Villa Epecuén, Argentina: The Resort Drowned by a Broken Dyke

Villa Epecuén was a lakeside spa resort developed in the early 1920s on the shore of Lago Epecuén, about 7 kilometres north of Carhué in the Adolfo Alsina district of Buenos Aires Province, Argentina. Built around the lake’s intensely salty, mineral-rich water — second in salinity only to the Dead Sea and roughly ten times saltier than the ocean — it grew into one of the country’s most popular therapeutic-tourism destinations.

At its height the town had a permanent population of around 1,500 but could host at least 5,000 visitors, supported by up to 280 businesses — hotels, guesthouses, lodges, shops and bathhouses. From the 1950s to the 1970s some 25,000 tourists came each season, arriving by road and rail to soak in the salt water’s reputed health benefits. It was, for half a century, a thriving and prosperous place.

Villa Epecuén’s downfall came from the lake it depended on. Lago Epecuén sits in a closed basin with no natural outlet, so a long run of unusually wet years steadily raised its level.

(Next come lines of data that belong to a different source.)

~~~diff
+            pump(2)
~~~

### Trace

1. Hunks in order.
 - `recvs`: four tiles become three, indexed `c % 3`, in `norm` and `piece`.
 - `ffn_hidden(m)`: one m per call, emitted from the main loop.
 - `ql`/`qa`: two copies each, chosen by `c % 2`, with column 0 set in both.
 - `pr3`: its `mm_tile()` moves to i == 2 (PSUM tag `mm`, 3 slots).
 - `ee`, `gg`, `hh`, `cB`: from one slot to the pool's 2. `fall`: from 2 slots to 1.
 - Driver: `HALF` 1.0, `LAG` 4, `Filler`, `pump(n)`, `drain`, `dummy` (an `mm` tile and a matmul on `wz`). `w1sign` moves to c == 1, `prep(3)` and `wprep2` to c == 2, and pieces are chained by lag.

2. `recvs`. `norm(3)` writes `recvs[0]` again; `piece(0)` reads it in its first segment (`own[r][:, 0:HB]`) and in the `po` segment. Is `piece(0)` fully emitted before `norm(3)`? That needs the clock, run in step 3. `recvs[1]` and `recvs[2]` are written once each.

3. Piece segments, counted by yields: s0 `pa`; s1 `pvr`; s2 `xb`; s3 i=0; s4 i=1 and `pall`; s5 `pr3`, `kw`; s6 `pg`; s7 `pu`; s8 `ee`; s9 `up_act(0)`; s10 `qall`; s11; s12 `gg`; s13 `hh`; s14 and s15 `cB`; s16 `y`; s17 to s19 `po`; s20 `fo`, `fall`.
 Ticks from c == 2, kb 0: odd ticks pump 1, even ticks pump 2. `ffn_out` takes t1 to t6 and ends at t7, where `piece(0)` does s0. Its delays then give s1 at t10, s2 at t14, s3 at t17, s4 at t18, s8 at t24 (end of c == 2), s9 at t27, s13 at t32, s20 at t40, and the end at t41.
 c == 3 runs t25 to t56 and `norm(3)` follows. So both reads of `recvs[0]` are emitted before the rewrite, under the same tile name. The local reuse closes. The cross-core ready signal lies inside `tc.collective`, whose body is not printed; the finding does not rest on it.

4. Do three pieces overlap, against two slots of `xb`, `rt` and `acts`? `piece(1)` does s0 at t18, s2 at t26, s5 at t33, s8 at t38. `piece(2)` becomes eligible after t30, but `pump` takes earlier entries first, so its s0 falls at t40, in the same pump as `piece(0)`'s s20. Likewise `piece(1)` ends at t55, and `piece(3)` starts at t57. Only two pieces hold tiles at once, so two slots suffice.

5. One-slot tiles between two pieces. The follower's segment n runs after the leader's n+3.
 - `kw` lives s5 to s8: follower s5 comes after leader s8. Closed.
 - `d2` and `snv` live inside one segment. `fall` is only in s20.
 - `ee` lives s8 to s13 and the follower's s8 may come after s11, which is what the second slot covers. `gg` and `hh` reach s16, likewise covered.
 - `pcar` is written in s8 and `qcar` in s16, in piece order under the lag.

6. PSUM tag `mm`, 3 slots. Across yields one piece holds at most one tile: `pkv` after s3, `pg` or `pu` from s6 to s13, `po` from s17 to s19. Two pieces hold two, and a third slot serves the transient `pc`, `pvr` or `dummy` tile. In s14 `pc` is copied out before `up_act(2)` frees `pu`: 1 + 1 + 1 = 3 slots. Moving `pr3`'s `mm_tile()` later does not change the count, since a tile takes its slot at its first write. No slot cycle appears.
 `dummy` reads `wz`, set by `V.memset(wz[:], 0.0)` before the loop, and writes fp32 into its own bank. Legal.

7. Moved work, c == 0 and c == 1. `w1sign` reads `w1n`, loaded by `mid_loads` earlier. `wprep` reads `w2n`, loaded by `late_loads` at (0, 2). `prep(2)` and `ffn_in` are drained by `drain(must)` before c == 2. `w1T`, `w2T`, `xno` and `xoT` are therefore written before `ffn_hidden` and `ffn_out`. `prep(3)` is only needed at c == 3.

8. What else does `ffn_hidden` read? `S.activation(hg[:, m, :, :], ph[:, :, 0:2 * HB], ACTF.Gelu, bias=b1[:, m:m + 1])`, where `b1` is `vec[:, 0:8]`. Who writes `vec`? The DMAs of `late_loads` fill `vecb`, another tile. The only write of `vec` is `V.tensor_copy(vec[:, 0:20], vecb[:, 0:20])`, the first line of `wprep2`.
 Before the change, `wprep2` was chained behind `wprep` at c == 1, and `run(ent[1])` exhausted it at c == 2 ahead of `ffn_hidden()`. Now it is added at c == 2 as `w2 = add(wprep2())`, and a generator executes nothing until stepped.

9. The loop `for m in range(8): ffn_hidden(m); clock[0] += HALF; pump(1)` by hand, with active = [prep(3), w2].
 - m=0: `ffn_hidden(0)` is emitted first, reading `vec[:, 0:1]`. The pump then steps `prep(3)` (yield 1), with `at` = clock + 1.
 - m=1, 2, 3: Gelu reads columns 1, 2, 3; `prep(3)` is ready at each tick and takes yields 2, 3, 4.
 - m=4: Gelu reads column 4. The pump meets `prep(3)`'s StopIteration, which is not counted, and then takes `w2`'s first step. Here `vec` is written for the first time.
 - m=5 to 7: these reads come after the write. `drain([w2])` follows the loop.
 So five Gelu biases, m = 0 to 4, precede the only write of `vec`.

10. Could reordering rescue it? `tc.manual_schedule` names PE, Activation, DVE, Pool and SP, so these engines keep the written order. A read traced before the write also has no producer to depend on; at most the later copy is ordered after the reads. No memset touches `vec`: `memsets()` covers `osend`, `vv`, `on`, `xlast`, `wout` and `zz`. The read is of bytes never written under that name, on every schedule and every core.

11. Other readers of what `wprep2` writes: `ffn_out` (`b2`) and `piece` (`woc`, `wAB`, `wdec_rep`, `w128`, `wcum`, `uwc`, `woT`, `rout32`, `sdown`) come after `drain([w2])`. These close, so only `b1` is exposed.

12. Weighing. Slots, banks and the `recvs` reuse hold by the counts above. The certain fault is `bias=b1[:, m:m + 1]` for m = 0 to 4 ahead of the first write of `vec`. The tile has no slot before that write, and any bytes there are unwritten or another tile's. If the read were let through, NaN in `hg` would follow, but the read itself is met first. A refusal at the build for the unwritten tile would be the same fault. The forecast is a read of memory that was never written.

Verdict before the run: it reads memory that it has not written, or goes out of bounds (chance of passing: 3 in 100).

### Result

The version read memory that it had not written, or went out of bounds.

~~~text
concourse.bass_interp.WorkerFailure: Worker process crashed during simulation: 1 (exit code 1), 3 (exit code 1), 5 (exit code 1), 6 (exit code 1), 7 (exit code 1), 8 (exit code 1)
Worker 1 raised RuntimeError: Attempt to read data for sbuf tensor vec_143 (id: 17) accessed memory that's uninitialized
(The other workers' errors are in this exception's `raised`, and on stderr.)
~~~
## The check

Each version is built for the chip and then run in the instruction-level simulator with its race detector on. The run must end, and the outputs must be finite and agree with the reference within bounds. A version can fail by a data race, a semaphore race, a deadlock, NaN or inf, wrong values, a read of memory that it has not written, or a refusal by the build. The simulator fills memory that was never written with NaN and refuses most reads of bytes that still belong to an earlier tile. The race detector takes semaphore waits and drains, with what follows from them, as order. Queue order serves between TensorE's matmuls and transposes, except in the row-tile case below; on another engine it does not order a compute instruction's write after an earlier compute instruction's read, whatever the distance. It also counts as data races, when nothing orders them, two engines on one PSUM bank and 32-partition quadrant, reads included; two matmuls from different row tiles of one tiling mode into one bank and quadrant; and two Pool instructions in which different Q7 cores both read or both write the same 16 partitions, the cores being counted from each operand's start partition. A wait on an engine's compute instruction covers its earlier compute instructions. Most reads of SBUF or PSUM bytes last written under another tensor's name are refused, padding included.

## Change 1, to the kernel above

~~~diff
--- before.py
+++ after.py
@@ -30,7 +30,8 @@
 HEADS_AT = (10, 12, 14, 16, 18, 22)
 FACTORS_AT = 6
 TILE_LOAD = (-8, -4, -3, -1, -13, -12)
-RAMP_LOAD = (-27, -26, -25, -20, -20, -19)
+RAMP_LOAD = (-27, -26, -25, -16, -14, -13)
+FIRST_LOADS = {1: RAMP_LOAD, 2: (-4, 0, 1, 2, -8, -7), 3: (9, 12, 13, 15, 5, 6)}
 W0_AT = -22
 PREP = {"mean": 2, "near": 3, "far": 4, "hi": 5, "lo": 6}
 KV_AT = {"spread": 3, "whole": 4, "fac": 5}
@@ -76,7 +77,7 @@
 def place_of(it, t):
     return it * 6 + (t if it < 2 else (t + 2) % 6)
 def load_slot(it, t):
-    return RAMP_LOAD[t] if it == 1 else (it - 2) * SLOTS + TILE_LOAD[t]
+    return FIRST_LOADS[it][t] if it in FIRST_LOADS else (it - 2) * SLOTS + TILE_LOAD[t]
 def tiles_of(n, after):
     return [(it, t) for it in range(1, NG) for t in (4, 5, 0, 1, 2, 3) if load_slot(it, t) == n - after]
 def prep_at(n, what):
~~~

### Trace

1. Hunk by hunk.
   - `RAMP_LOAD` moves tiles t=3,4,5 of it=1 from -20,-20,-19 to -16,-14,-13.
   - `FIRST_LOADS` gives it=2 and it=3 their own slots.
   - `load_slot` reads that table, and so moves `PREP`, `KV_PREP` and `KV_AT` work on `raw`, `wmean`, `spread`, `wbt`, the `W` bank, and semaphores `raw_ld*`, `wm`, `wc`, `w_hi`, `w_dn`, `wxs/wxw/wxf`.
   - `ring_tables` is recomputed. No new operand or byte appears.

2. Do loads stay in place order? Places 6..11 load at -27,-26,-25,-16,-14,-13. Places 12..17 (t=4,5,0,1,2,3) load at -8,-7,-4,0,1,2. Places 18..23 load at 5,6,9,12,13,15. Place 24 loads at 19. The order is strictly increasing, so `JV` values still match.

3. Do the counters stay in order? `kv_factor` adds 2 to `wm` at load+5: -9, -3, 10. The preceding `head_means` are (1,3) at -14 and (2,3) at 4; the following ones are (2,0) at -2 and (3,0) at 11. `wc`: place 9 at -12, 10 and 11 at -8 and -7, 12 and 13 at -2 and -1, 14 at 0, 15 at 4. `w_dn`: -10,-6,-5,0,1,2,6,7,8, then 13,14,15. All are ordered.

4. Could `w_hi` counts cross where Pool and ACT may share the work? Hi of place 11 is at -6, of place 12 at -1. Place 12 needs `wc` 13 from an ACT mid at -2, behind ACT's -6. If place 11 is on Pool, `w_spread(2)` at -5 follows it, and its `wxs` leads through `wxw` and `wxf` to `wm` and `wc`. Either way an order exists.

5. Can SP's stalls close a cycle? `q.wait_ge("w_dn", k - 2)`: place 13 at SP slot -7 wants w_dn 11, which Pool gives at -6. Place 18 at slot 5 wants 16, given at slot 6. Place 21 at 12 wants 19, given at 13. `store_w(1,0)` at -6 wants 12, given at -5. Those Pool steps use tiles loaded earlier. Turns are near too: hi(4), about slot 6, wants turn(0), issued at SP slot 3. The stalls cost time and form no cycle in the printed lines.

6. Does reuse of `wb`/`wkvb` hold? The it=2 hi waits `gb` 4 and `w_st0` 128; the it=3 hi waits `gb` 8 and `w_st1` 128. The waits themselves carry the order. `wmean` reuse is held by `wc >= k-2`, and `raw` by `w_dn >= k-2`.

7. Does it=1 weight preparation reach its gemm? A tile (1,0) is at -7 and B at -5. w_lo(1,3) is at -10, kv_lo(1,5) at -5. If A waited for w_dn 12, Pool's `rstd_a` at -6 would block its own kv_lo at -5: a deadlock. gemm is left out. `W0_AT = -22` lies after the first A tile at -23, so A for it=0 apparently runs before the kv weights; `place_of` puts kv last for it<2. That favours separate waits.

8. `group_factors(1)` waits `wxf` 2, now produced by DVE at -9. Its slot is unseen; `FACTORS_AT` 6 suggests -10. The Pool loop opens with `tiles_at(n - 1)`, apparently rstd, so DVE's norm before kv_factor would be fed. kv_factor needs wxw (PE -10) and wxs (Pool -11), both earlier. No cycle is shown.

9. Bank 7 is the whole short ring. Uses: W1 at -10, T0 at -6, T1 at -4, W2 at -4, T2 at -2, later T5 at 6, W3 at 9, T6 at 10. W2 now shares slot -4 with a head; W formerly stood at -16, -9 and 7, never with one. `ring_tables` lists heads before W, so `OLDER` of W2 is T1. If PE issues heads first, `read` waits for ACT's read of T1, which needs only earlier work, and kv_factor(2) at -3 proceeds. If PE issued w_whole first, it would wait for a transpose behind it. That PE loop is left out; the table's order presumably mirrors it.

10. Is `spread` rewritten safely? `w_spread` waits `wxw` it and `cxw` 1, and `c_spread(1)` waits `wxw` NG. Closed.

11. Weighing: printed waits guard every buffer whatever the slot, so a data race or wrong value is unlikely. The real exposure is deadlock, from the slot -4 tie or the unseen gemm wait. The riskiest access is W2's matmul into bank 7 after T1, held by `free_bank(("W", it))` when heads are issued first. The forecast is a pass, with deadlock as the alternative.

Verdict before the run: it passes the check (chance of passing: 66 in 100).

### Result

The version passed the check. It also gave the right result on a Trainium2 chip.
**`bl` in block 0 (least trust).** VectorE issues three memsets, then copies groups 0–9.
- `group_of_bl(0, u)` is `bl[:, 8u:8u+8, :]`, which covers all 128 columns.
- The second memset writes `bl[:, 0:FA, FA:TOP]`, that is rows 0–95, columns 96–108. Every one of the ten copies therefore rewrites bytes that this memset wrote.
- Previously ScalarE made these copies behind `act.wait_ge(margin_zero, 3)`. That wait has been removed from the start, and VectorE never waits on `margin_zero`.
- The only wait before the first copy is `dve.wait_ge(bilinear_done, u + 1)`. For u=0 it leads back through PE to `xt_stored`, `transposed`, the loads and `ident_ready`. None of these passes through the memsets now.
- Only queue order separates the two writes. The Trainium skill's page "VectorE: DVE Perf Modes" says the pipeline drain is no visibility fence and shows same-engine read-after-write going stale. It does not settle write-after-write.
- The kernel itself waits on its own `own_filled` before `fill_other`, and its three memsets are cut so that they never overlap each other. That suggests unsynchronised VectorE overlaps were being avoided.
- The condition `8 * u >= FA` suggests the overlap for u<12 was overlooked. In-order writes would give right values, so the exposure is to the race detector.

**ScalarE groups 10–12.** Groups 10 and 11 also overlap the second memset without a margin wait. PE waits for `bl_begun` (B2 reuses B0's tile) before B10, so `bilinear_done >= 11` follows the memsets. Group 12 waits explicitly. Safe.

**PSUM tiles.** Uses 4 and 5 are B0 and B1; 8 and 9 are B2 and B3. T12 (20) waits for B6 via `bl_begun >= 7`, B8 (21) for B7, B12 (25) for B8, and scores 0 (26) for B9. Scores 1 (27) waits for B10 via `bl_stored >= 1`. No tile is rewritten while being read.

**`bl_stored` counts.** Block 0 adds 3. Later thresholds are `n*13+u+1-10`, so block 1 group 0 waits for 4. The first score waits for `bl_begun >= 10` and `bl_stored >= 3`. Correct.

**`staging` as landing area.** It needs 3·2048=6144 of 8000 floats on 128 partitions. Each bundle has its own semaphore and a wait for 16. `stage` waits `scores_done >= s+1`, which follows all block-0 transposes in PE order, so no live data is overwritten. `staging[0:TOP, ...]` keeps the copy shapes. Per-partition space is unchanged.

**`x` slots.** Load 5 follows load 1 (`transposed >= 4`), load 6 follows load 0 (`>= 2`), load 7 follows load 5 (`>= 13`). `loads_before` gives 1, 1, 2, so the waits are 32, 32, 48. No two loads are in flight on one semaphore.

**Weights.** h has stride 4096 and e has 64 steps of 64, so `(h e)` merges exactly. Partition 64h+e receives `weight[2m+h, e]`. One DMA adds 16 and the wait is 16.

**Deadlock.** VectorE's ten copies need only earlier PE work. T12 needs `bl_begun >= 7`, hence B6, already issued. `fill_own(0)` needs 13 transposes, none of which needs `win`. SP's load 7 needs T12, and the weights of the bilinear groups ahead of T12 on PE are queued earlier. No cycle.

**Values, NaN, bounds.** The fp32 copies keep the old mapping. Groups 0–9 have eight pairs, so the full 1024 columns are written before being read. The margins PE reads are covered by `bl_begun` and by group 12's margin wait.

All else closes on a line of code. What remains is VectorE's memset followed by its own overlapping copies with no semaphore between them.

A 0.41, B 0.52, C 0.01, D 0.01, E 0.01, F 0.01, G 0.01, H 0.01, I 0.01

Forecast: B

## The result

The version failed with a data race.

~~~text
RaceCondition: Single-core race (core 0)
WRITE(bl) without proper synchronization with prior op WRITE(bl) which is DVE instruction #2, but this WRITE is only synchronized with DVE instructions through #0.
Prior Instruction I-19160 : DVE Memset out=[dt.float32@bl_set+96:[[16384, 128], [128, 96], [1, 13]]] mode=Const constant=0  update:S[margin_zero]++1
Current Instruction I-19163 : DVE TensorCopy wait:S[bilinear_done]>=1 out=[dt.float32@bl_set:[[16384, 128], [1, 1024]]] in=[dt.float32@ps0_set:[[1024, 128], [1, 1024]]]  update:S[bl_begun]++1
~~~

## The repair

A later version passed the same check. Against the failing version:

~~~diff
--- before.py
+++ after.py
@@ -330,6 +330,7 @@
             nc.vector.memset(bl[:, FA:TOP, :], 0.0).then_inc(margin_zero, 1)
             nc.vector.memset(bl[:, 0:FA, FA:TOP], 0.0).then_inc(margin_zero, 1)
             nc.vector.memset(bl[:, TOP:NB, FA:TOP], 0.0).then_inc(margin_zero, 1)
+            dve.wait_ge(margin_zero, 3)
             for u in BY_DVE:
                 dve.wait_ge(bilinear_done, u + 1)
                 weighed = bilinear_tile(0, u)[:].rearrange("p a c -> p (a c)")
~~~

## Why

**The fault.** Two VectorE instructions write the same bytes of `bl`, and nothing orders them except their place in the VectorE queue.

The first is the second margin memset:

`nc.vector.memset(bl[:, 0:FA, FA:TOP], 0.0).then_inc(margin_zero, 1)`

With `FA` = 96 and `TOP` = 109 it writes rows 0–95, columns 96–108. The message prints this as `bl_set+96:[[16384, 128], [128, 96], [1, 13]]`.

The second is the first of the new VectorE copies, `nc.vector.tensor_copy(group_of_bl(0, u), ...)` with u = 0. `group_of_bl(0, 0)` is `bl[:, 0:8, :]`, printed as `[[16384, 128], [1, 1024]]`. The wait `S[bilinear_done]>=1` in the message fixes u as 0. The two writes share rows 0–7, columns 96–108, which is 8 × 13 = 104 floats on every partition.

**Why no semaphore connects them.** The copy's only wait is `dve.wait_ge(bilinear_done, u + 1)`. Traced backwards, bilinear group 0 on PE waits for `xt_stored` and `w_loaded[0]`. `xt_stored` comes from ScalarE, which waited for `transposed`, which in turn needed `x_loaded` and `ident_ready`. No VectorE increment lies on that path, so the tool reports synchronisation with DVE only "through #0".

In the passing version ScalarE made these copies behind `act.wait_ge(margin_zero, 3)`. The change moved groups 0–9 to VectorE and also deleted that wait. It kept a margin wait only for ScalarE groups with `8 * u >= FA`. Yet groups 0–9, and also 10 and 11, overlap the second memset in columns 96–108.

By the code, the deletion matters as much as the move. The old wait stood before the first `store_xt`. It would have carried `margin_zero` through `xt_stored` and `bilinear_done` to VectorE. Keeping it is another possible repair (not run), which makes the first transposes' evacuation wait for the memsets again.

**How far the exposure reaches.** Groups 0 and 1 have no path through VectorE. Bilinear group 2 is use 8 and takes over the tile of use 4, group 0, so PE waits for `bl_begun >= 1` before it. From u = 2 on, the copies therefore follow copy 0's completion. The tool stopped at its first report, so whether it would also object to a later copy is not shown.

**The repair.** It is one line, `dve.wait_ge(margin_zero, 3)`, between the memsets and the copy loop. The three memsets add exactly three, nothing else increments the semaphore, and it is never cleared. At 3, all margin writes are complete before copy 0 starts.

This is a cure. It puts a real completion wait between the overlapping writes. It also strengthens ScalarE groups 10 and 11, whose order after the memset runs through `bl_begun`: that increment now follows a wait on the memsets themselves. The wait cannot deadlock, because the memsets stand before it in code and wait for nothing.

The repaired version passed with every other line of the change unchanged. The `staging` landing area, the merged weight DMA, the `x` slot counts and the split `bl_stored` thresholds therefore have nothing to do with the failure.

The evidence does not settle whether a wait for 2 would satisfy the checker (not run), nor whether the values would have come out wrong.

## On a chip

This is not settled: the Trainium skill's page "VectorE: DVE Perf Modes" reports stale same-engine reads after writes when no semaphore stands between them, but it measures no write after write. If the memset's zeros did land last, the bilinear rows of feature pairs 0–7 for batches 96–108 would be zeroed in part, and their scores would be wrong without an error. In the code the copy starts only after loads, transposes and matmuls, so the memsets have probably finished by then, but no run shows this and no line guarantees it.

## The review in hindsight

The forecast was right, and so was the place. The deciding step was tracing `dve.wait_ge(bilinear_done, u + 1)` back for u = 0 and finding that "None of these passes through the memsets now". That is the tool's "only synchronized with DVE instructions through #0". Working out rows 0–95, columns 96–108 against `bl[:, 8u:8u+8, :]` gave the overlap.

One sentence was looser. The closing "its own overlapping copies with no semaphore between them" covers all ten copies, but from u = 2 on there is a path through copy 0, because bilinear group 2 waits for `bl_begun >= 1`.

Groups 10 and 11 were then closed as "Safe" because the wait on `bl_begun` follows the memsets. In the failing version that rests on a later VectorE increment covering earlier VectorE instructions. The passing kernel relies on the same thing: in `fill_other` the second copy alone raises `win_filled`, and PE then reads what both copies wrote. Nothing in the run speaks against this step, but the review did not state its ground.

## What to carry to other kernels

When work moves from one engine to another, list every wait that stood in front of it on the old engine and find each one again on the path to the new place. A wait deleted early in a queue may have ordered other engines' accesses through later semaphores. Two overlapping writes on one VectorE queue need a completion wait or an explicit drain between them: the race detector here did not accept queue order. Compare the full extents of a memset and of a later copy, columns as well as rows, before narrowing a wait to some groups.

On 6 November 1985 a seiche — a wind-driven oscillation of the lake — broke a nearby dam and then the dyke protecting the town, and the water rose progressively, eventually reaching a depth of about 10 metres by 1993.

For roughly a quarter of a century the town lay drowned in brine. Around 2009 the water began to recede, exposing a haunting landscape of salt-bleached, skeletal ruins — gutted hotels, a roofless slaughterhouse and dead, white tree trunks — that has since drawn tourists, photographers and filmmakers. One former resident, Pablo Novak, returned to live alone amid the wreckage, remaining the town’s sole inhabitant until his death in 2024.